(Stored entries)
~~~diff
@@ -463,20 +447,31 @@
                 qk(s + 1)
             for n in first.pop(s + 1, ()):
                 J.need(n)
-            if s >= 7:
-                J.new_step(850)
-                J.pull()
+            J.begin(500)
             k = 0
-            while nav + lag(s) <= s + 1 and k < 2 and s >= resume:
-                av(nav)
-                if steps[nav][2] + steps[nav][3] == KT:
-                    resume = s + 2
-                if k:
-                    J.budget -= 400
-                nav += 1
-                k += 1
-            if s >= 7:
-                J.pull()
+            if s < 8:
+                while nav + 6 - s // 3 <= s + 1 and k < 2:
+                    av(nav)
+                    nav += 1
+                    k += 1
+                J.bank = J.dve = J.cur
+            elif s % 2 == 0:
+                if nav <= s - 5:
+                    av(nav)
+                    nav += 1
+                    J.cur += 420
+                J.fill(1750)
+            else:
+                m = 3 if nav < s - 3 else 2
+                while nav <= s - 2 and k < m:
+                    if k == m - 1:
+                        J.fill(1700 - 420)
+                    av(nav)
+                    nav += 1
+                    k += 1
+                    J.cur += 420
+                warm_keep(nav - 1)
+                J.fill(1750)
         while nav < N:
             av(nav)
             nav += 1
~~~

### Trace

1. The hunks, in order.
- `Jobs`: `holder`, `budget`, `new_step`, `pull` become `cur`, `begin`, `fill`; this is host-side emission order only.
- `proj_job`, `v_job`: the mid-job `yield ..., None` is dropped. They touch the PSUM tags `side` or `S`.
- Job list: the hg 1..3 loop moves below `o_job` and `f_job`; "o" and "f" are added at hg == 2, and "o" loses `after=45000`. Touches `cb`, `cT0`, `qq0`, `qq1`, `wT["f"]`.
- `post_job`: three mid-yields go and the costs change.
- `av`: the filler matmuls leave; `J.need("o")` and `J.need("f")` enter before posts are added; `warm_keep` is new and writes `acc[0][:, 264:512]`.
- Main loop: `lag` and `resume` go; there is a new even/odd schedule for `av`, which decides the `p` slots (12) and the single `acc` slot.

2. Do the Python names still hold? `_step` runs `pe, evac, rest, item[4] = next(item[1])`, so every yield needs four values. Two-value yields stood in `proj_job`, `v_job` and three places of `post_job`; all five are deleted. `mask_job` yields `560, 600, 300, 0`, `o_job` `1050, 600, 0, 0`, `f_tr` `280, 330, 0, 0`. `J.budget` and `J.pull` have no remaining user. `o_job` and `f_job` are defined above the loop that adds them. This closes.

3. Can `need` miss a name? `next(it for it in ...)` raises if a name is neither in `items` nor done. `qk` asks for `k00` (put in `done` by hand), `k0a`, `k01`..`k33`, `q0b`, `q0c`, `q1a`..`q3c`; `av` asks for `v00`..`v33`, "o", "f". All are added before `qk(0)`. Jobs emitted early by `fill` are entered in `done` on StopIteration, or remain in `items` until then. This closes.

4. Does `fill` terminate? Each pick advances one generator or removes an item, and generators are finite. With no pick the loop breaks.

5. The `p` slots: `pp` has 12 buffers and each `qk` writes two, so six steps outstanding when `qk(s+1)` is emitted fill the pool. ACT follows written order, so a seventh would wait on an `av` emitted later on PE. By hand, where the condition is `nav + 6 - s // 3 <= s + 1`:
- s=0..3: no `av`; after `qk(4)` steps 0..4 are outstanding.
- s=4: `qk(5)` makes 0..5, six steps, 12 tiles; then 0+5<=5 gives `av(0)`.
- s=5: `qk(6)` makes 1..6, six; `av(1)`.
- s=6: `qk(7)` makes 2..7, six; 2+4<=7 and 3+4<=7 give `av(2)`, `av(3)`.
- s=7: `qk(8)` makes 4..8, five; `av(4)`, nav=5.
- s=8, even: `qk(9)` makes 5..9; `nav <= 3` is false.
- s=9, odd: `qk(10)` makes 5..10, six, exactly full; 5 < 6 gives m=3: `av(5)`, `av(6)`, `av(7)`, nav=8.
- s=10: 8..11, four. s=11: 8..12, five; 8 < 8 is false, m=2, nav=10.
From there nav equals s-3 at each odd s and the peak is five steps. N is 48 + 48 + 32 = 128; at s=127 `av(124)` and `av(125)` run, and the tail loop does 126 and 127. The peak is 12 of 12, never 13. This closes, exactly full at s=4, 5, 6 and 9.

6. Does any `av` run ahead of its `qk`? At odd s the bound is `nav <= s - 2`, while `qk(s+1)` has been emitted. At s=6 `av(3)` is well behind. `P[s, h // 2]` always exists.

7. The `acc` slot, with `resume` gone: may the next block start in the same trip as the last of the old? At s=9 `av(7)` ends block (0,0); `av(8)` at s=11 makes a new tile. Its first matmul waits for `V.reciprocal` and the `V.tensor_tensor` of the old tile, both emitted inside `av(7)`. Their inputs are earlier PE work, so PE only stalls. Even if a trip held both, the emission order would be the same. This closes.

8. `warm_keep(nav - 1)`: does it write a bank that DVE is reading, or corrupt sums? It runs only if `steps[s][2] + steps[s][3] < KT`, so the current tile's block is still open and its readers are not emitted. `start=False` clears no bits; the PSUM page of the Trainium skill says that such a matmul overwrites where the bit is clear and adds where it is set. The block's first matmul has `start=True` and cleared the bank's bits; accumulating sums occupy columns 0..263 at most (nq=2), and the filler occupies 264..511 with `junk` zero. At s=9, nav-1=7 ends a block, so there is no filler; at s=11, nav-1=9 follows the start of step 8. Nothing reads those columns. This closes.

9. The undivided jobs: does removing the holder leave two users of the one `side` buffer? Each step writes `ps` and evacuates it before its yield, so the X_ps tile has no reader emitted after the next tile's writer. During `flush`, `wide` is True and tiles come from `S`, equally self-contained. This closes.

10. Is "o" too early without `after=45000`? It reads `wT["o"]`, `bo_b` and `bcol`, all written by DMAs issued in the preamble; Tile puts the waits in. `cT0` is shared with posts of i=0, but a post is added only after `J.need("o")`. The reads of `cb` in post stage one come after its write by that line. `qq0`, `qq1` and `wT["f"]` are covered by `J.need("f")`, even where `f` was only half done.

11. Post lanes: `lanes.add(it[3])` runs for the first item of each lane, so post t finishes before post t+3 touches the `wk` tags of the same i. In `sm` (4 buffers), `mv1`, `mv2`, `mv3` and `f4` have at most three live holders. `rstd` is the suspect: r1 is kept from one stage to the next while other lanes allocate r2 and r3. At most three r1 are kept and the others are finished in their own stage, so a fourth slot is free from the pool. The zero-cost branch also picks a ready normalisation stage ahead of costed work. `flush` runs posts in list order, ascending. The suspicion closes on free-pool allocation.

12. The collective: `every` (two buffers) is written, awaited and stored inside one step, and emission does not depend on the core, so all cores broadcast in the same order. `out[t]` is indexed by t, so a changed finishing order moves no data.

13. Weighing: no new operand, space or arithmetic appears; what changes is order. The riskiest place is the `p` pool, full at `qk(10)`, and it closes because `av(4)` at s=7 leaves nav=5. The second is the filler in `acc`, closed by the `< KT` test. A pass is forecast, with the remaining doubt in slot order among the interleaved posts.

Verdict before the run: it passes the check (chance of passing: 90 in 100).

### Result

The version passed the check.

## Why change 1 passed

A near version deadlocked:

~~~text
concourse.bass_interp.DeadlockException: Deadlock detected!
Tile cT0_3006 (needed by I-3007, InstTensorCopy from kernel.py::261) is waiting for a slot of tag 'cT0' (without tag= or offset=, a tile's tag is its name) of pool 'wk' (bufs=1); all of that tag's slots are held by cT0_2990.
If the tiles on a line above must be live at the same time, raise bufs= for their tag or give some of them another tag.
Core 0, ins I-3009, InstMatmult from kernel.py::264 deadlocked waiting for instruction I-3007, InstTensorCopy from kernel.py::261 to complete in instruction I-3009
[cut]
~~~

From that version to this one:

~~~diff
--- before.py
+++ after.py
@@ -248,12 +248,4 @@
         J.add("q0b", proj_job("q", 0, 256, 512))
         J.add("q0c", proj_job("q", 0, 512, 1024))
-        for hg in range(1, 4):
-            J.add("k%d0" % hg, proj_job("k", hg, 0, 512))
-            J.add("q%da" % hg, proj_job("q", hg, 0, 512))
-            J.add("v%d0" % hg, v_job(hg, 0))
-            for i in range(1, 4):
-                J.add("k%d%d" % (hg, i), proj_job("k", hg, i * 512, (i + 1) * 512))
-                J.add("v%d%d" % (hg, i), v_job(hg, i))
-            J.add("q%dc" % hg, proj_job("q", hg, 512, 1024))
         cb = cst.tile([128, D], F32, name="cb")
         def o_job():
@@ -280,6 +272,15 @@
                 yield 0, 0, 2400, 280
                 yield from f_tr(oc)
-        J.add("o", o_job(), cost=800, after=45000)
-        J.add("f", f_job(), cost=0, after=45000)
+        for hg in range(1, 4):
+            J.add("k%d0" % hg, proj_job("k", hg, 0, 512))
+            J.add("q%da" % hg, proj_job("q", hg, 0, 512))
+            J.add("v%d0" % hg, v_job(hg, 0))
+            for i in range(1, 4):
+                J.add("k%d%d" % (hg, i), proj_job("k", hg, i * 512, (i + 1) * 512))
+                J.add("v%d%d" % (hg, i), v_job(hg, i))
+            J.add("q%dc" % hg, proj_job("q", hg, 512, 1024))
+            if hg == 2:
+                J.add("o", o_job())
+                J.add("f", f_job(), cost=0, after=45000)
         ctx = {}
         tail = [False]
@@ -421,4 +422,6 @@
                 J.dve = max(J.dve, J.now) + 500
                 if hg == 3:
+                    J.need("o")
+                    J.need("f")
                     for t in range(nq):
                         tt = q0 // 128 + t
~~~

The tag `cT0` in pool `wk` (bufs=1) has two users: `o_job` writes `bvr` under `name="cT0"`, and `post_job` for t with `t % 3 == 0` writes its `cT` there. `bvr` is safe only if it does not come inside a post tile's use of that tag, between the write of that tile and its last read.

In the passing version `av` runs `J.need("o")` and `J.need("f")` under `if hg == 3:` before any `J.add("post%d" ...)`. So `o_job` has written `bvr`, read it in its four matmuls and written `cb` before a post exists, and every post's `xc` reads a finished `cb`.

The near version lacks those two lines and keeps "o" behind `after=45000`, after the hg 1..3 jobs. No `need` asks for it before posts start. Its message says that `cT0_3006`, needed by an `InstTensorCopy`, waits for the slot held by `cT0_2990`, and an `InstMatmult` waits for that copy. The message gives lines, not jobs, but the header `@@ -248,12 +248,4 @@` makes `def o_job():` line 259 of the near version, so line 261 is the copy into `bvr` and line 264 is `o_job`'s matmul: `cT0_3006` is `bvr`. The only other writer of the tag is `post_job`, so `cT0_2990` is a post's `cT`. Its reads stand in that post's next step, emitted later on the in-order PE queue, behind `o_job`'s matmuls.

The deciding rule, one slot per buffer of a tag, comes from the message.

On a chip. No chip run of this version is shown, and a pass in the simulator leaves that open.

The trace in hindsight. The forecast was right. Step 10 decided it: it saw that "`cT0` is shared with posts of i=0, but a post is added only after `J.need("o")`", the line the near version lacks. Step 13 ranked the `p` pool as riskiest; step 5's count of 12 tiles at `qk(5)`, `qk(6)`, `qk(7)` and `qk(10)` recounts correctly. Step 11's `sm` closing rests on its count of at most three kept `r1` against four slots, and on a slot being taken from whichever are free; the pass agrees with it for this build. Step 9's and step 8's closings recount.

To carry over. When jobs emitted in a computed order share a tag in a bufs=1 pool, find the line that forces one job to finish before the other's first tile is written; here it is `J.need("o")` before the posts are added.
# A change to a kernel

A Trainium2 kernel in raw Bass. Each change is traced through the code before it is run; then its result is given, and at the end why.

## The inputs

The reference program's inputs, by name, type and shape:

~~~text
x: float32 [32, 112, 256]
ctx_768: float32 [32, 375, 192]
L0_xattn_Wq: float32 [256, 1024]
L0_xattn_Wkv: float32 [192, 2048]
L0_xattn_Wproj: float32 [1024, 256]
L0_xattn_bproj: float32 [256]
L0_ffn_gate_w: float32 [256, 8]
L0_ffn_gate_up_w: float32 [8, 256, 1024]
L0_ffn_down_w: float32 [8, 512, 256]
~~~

* [PROBLEM]:
Your answer should be a single number: the tally of lines in the entries that include the word "exactly".

* [RESULT OF THE TASK]:
2